Below are entries. Copy exactly the lines running from the line that holds "the last multiply." to the line that holds "(b = 0, n = 10).**", with both ends included.

[Records from a data source]
■ ■ ■ ■
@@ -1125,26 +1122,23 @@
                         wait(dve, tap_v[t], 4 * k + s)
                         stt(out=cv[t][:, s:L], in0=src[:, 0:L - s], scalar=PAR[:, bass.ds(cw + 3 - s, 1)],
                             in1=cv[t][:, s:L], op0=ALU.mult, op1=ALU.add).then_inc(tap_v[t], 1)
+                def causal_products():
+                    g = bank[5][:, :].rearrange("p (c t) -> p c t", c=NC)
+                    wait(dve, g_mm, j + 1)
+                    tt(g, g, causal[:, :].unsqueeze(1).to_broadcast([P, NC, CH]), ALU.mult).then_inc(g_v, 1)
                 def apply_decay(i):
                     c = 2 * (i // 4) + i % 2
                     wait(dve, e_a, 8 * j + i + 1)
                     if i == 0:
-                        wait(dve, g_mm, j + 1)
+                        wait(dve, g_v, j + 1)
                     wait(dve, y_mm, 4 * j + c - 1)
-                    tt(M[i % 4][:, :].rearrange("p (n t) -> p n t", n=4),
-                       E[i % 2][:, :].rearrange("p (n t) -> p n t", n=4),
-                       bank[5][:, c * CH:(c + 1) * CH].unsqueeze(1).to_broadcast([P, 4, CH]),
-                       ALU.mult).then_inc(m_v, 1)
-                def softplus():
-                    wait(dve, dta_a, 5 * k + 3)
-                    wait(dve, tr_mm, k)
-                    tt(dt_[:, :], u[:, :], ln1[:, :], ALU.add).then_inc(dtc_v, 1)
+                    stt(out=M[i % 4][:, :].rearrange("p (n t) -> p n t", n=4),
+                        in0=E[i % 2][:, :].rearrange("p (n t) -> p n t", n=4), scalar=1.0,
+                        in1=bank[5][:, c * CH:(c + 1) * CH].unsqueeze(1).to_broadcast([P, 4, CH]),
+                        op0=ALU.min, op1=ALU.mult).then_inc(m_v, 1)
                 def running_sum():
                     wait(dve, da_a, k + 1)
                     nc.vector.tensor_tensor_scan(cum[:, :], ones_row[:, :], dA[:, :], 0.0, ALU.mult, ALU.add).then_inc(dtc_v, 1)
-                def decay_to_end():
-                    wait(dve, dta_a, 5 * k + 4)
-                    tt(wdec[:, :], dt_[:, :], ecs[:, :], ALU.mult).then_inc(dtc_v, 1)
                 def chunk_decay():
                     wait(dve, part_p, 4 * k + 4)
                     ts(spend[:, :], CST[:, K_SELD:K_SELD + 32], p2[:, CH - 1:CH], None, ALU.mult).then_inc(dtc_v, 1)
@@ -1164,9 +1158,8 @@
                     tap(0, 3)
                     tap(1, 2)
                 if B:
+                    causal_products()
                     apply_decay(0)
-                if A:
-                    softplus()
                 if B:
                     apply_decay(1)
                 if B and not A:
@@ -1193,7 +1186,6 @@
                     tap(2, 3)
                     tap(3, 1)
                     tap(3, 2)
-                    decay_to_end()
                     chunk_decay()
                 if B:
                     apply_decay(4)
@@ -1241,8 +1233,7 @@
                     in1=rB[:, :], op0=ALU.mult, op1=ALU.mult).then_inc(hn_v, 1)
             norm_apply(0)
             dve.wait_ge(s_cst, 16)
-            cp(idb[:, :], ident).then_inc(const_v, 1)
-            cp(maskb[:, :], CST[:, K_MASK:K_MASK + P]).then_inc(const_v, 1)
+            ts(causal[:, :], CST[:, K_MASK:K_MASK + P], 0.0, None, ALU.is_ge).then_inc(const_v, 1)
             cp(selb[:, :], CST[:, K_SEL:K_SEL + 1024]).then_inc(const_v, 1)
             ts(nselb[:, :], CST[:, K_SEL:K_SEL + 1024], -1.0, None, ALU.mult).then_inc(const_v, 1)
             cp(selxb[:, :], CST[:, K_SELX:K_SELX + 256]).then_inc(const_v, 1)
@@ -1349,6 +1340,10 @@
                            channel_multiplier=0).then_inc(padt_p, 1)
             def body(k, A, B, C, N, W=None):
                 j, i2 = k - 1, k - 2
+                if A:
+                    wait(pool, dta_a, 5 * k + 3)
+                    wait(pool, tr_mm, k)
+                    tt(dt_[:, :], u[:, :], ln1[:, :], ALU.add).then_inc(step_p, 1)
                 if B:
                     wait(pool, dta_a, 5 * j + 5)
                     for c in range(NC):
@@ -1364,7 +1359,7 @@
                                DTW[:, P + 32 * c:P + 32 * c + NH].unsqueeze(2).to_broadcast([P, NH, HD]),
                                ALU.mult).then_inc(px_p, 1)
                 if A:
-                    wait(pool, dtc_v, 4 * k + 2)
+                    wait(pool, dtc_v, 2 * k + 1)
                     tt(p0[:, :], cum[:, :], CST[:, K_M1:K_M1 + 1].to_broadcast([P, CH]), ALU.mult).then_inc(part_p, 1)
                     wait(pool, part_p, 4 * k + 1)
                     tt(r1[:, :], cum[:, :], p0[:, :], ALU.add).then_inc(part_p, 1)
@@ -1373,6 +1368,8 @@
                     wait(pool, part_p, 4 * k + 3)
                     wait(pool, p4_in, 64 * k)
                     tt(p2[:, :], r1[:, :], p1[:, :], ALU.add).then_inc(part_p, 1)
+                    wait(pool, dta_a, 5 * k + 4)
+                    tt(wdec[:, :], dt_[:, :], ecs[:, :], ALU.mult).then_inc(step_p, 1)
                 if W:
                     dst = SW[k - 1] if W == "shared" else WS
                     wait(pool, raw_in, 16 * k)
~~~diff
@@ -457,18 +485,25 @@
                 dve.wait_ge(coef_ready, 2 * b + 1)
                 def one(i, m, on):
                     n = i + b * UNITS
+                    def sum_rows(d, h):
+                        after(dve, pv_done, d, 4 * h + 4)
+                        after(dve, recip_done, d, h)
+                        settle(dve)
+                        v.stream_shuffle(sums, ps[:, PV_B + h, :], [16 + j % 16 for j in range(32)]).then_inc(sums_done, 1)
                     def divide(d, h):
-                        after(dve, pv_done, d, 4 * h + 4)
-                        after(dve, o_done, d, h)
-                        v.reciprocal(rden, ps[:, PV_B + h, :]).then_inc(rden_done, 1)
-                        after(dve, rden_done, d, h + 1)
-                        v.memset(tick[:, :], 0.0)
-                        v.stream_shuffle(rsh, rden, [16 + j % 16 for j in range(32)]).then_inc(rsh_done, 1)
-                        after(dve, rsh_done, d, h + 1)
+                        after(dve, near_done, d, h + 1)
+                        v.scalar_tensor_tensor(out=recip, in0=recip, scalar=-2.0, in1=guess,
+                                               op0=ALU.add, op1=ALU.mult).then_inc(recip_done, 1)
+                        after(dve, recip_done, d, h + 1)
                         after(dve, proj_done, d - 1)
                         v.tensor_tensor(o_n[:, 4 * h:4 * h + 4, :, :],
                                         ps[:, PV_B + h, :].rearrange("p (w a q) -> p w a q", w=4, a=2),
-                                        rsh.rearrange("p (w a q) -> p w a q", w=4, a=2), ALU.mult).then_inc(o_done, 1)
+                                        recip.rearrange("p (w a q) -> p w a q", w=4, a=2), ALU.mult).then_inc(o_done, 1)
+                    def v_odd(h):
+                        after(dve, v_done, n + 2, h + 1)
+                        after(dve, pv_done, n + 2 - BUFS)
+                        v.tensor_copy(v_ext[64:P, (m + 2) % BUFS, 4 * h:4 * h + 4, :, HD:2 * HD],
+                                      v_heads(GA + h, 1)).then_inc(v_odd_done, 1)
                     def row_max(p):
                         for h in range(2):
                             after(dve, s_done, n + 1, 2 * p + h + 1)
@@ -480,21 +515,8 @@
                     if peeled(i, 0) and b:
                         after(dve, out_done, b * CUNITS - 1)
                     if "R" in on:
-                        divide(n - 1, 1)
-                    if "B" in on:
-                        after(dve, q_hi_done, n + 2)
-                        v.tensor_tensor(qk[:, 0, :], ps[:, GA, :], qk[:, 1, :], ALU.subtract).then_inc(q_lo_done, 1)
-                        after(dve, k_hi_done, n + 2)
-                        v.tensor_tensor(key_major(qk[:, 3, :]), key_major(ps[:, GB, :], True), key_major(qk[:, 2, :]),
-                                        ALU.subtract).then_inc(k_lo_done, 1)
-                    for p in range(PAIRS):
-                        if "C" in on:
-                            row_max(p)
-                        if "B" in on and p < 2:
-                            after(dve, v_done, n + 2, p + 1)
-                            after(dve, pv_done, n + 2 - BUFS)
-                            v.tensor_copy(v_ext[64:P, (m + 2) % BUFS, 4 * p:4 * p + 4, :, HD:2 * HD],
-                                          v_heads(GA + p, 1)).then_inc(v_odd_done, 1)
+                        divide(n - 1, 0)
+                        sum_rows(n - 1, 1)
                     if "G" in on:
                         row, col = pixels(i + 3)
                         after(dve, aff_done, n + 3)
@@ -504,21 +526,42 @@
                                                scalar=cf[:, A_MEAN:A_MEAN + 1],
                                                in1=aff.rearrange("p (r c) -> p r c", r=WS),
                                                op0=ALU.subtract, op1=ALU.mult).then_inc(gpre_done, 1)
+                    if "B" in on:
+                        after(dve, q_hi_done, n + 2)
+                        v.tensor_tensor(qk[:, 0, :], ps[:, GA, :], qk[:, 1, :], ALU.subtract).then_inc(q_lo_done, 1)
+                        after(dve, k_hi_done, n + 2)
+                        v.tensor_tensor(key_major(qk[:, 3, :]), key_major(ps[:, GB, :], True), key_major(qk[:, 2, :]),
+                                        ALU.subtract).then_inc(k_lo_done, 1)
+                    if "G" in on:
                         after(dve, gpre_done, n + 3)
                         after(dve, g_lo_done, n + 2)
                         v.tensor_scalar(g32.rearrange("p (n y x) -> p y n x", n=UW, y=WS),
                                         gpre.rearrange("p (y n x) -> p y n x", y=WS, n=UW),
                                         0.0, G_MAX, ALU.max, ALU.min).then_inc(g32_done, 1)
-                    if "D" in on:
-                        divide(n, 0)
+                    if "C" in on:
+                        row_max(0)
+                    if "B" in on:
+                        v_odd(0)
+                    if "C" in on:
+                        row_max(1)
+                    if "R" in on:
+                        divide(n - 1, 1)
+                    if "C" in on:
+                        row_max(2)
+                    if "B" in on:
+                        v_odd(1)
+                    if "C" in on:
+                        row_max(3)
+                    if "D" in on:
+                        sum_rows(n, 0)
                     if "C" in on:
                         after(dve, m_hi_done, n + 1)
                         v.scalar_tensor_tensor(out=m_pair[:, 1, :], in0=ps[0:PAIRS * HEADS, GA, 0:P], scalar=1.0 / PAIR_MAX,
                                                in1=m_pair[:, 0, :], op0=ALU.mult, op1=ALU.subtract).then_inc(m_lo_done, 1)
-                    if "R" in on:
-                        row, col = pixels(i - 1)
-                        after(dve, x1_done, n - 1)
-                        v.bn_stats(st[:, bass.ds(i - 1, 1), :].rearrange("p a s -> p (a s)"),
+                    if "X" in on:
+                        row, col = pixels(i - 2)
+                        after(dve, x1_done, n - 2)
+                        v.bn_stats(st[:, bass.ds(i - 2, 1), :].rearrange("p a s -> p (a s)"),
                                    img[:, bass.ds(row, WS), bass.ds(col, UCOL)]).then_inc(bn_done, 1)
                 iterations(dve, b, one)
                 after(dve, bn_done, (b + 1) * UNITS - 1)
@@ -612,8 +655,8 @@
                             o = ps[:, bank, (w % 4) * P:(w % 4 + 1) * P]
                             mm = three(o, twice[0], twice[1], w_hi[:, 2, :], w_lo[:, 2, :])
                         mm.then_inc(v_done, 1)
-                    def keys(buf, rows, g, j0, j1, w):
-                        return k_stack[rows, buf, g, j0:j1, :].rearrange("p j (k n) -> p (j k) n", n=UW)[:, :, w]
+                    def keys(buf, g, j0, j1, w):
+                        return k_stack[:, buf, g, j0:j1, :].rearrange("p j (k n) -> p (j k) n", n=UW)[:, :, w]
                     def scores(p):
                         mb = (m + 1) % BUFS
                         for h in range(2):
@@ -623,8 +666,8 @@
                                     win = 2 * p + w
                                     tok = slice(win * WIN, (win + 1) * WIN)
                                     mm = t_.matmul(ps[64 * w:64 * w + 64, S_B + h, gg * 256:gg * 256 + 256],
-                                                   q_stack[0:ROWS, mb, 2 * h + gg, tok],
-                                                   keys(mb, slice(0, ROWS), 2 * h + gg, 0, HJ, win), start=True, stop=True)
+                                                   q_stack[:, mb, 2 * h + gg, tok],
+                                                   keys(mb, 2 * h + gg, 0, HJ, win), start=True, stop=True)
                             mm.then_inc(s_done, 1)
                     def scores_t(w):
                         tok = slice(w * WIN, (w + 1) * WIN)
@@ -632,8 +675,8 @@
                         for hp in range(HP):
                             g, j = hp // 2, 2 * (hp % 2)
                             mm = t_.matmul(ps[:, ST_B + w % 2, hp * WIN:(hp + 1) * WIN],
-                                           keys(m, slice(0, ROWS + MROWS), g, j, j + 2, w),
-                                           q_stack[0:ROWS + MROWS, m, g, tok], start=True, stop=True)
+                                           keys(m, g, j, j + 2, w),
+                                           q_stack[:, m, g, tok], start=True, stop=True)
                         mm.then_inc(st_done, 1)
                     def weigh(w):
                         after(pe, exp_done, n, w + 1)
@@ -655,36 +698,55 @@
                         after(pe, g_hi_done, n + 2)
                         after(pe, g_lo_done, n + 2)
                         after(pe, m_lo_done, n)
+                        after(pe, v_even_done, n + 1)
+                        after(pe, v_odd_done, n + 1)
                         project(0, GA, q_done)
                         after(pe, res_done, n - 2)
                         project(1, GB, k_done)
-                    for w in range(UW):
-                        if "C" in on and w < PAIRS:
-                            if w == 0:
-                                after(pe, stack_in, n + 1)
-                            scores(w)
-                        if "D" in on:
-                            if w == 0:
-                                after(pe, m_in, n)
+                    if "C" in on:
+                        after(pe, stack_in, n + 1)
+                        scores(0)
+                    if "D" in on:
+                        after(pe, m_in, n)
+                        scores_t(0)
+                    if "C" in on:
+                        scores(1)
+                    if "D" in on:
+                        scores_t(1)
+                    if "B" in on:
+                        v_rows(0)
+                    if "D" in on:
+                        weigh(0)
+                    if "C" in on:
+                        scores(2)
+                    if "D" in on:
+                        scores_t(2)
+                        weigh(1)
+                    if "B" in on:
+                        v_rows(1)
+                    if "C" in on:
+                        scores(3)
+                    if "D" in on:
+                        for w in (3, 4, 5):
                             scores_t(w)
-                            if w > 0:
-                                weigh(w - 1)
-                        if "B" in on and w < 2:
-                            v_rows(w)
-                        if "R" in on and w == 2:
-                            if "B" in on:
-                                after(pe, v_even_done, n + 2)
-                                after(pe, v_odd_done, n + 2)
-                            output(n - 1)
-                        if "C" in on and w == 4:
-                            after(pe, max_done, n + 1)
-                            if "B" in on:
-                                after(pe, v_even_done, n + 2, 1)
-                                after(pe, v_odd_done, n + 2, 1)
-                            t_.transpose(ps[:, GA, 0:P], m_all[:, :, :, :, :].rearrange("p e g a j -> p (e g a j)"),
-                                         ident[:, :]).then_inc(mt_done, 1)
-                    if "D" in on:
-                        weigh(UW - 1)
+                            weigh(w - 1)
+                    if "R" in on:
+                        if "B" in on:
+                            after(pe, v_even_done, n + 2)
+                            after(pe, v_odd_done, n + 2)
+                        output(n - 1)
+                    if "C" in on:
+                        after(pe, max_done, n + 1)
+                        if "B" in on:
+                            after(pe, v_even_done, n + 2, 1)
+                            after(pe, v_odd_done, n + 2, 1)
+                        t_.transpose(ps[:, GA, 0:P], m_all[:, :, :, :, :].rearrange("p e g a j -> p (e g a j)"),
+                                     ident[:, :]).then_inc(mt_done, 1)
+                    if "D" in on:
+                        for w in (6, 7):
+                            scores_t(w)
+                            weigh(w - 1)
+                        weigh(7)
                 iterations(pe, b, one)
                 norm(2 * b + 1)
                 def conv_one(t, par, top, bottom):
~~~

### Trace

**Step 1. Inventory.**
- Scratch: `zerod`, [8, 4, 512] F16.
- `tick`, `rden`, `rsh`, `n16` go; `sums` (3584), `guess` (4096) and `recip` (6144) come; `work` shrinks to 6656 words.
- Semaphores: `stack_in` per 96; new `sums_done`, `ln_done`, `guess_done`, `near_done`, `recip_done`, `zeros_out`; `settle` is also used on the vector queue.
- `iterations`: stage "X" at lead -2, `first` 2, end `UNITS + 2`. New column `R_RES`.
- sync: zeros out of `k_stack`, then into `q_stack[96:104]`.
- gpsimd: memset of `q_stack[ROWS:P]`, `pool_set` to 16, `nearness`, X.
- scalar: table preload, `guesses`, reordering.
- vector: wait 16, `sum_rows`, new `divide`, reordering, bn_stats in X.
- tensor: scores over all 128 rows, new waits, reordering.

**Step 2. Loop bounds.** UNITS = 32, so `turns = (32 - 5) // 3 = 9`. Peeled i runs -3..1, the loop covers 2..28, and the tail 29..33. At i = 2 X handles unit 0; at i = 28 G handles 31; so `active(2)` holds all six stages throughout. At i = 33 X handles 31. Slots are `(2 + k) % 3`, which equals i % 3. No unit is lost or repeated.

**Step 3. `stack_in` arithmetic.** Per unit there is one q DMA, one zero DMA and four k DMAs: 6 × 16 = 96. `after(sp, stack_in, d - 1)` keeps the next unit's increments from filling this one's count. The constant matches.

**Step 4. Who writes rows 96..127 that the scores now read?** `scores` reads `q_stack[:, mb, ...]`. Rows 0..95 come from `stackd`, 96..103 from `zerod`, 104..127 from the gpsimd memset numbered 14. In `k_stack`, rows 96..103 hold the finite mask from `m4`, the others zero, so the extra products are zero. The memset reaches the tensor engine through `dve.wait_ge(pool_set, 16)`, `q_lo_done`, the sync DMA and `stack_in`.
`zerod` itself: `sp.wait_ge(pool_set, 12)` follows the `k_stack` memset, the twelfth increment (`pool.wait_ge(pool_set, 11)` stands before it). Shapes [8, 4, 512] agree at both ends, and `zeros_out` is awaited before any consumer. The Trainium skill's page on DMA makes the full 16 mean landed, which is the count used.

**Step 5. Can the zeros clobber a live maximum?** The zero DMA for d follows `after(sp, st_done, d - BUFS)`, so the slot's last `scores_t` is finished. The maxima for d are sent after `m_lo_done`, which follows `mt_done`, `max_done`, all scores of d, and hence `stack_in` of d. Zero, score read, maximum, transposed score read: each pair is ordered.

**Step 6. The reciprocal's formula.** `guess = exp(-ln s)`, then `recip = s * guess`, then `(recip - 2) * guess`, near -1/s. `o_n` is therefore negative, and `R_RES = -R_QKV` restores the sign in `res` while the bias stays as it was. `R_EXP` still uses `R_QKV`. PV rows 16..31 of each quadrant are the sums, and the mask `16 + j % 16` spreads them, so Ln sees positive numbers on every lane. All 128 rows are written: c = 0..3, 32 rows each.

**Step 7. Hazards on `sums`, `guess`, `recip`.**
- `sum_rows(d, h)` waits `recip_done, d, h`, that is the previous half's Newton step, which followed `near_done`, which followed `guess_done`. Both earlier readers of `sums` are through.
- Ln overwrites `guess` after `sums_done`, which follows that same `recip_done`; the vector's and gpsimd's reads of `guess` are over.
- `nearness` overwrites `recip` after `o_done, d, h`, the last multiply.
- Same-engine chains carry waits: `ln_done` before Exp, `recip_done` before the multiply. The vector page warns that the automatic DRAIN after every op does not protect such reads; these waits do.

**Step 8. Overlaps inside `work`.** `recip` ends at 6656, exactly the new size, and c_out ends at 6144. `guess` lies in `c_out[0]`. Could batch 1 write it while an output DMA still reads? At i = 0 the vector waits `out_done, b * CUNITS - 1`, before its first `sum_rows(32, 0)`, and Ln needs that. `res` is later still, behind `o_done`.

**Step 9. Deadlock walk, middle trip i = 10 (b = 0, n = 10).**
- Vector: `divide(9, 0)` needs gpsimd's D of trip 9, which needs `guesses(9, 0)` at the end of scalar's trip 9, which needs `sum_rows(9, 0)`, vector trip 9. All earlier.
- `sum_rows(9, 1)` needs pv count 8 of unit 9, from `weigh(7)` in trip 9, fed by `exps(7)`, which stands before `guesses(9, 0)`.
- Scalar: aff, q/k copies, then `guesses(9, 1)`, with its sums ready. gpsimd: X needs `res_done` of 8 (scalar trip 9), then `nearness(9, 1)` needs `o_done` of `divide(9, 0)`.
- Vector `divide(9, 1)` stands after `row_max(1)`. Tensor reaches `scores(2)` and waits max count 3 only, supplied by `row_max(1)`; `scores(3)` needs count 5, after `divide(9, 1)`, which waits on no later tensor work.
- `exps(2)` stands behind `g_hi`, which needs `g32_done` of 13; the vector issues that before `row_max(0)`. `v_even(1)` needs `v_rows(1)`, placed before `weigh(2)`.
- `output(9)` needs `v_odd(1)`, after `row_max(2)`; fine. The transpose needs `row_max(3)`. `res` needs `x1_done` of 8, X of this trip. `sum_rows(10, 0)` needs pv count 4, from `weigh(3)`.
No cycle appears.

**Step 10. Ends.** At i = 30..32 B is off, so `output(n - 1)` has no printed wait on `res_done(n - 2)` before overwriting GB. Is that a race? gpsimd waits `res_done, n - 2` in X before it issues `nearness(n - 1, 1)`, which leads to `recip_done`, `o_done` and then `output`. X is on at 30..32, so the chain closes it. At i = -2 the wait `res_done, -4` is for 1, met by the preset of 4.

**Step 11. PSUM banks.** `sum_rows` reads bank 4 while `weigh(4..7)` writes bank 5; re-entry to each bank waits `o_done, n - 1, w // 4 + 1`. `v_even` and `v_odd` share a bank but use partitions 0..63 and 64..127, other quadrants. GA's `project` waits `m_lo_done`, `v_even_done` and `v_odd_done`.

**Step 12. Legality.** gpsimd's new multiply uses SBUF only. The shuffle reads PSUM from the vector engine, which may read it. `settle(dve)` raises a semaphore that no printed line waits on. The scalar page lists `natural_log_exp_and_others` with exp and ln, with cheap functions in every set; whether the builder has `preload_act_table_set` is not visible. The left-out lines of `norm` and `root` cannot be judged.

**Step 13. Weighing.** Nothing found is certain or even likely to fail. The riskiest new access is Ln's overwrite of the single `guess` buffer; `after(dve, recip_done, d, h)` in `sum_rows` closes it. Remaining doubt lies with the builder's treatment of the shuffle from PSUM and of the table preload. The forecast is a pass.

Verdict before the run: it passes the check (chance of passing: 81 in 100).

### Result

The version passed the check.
■ ■ ■ ■
• SOLUTION TO THE EXERCISE:
- `nearness` overwrites `recip` after `o_done, d, h`, the last multiply.
- Same-engine chains carry waits: `ln_done` before Exp, `recip_done` before the multiply. The vector page warns that the automatic DRAIN after every op does not protect such reads; these waits do.

**Step 8. Overlaps inside `work`.** `recip` ends at 6656, exactly the new size, and c_out ends at 6144. `guess` lies in `c_out[0]`. Could batch 1 write it while an output DMA still reads? At i = 0 the vector waits `out_done, b * CUNITS - 1`, before its first `sum_rows(32, 0)`, and Ln needs that. `res` is later still, behind `o_done`.

**Step 9. Deadlock walk, middle trip i = 10 (b = 0, n = 10).**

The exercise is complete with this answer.